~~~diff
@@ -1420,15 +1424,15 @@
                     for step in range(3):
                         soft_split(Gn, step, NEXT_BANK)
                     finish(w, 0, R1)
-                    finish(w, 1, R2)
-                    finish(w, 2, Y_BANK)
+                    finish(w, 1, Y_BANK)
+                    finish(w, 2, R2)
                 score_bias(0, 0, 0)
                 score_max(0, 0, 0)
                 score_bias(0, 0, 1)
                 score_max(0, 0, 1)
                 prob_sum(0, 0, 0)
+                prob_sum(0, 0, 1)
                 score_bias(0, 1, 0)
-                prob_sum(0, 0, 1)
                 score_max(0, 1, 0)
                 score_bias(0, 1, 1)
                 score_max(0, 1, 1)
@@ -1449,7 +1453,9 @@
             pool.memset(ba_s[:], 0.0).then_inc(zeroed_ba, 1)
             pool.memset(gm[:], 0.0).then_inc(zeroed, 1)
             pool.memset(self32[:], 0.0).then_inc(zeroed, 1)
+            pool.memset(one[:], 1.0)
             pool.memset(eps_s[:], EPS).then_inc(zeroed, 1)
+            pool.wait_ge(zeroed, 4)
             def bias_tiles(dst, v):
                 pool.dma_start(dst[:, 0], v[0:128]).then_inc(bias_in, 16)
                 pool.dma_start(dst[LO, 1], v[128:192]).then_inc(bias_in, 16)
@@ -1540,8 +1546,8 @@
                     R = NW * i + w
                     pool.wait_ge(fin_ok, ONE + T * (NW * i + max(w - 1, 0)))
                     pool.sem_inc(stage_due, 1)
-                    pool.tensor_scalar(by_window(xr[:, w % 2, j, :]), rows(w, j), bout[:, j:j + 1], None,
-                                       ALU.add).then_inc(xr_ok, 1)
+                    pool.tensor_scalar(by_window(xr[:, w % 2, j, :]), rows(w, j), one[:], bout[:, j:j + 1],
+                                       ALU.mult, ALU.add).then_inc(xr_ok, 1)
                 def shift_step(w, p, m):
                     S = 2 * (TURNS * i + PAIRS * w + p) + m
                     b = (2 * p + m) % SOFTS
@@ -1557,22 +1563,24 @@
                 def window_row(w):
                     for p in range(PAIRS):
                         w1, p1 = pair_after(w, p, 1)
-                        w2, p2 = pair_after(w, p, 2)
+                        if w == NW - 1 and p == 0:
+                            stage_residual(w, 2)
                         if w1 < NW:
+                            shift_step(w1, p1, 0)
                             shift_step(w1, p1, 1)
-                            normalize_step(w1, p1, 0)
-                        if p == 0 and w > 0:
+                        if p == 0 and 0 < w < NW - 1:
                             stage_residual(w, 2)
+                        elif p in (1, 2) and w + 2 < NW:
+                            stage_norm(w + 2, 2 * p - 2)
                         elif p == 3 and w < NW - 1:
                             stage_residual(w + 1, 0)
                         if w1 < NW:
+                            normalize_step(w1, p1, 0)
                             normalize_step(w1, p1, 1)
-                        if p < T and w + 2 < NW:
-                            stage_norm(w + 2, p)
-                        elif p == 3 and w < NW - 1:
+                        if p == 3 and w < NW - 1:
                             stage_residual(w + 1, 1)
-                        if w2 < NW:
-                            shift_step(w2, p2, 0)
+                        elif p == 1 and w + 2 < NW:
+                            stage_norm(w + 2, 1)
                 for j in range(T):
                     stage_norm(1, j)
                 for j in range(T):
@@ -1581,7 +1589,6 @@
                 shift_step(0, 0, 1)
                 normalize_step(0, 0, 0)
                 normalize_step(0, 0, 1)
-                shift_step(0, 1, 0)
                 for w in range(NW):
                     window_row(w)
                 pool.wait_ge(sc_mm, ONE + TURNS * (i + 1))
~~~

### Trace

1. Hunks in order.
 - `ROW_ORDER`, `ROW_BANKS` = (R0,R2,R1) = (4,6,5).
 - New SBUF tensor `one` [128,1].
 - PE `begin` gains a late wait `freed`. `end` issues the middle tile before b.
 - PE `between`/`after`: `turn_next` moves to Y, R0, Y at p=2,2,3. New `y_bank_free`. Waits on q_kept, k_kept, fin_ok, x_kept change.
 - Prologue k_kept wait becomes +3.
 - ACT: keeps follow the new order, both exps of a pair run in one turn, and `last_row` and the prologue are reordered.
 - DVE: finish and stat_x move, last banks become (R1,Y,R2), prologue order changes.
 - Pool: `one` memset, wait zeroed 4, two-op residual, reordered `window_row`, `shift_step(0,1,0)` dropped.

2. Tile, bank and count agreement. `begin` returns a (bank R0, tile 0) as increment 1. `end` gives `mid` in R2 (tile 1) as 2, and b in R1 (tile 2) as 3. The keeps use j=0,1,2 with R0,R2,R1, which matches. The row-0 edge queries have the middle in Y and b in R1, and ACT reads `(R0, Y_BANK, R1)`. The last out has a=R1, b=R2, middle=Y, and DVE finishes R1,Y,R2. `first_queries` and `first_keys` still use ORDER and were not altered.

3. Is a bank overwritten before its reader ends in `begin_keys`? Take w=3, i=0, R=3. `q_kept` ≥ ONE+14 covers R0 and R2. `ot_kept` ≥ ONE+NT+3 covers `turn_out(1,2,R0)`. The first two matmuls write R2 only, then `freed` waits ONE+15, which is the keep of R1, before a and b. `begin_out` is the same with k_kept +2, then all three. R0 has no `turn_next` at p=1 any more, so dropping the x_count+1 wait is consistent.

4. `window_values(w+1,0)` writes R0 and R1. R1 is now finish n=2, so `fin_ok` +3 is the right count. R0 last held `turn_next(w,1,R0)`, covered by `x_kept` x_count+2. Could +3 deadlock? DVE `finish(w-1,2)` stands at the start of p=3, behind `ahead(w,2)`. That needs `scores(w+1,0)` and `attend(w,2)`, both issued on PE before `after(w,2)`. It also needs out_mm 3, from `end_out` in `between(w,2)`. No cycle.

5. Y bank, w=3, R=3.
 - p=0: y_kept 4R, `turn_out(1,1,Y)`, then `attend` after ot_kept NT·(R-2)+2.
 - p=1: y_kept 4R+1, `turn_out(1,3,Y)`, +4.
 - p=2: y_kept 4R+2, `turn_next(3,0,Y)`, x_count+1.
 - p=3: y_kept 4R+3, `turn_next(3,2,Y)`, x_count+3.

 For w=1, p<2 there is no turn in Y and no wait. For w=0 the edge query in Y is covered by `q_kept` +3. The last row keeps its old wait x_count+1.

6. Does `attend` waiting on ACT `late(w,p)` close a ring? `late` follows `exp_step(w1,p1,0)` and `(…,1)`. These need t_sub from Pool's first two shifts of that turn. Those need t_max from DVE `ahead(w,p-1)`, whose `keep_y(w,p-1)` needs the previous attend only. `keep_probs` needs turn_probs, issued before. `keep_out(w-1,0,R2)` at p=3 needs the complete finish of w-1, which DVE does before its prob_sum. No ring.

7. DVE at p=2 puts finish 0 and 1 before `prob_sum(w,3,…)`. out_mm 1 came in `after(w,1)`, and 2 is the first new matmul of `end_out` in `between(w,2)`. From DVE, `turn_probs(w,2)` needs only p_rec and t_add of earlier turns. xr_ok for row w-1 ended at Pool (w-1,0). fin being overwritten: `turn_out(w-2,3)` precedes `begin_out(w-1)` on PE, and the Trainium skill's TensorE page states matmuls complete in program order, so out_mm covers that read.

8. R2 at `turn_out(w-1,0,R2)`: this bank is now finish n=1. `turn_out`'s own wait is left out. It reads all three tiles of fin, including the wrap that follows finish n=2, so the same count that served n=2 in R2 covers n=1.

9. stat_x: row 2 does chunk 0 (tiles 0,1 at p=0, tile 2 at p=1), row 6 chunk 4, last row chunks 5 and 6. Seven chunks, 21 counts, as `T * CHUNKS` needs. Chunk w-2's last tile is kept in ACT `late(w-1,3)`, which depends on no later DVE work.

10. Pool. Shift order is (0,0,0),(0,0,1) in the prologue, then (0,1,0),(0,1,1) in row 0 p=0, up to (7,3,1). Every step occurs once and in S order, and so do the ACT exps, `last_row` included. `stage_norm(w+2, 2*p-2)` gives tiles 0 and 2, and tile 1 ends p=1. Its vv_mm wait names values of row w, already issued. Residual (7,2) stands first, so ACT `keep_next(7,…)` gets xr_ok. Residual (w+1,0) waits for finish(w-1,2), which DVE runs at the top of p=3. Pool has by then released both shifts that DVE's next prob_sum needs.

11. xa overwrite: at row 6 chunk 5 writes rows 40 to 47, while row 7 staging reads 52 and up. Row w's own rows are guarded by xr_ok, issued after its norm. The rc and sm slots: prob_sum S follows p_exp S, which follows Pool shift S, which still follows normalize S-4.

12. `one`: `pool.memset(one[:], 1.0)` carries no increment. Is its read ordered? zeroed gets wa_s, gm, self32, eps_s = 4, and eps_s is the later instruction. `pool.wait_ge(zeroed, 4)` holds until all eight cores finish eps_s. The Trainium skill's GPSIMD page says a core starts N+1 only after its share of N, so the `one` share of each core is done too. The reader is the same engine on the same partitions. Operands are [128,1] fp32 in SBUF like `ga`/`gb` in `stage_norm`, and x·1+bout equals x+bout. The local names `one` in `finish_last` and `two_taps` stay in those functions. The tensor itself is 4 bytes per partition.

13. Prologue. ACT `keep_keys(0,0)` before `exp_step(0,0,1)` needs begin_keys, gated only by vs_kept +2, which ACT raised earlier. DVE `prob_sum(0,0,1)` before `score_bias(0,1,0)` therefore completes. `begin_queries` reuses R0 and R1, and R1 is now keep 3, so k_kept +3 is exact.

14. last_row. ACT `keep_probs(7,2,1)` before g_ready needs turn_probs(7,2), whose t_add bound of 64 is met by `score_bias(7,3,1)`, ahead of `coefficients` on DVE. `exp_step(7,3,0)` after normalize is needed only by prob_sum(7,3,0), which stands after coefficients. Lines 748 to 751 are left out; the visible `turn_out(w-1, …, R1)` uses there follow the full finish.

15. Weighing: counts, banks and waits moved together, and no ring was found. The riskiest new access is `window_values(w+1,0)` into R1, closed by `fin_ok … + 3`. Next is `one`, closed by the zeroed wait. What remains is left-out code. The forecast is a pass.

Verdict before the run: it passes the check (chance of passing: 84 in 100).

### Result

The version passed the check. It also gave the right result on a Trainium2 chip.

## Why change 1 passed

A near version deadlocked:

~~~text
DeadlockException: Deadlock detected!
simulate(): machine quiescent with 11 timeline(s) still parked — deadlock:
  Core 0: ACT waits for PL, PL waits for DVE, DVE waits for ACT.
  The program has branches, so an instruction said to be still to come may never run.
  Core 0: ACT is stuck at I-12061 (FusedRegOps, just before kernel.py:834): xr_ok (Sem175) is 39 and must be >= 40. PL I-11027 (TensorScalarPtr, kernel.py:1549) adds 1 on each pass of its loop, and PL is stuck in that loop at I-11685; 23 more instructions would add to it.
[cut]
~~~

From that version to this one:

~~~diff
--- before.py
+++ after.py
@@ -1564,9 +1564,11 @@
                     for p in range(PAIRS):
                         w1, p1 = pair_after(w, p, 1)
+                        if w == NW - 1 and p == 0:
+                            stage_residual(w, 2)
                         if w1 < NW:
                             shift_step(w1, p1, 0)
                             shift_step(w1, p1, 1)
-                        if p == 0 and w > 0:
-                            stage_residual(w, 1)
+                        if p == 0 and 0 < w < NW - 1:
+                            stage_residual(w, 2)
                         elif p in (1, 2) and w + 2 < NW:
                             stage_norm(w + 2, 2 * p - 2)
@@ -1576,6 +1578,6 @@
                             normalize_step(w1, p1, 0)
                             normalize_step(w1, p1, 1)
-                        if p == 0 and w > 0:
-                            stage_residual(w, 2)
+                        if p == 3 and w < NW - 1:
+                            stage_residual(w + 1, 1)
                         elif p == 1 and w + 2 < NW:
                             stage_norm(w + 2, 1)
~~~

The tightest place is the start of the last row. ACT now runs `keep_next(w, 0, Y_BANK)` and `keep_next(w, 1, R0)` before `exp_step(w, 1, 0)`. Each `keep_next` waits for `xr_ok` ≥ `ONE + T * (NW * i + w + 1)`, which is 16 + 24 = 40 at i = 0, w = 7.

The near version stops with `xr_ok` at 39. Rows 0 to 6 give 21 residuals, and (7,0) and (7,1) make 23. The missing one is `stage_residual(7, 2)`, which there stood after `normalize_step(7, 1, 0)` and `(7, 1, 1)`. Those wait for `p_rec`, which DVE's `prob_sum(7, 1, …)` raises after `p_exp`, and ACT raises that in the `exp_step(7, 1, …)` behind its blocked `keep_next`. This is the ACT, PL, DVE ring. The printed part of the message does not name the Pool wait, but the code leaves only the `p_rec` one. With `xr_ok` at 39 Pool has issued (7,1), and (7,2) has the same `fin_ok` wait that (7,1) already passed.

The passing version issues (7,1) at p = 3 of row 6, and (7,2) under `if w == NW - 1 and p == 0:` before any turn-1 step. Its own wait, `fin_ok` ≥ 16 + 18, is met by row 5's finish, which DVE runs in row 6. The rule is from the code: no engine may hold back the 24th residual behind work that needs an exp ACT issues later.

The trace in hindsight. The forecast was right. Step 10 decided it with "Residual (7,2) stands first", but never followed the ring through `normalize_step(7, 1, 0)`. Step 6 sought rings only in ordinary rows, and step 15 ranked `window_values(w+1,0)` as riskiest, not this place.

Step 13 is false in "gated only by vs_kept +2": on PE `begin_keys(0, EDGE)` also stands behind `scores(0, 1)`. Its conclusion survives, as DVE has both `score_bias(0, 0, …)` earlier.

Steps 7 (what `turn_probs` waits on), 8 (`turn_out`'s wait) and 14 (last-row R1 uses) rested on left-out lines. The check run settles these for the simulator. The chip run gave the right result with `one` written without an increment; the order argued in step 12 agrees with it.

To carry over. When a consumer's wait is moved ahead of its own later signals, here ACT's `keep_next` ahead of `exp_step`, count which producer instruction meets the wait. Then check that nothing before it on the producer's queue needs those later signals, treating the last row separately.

====================

TASK DETAILS | Where a line in the entries holds "freed", copy that line.

ANSWER TO THIS TASK |
 - PE `begin` gains a late wait `freed`. `end` issues the middle tile before b.
3. Is a bank overwritten before its reader ends in `begin_keys`? Take w=3, i=0, R=3. `q_kept` ≥ ONE+14 covers R0 and R2. `ot_kept` ≥ ONE+NT+3 covers `turn_out(1,2,R0)`. The first two matmuls write R2 only, then `freed` waits ONE+15, which is the keep of R1, before a and b. `begin_out` is the same with k_kept +2, then all three. R0 has no `turn_next` at p=1 any more, so dropping the x_count+1 wait is consistent.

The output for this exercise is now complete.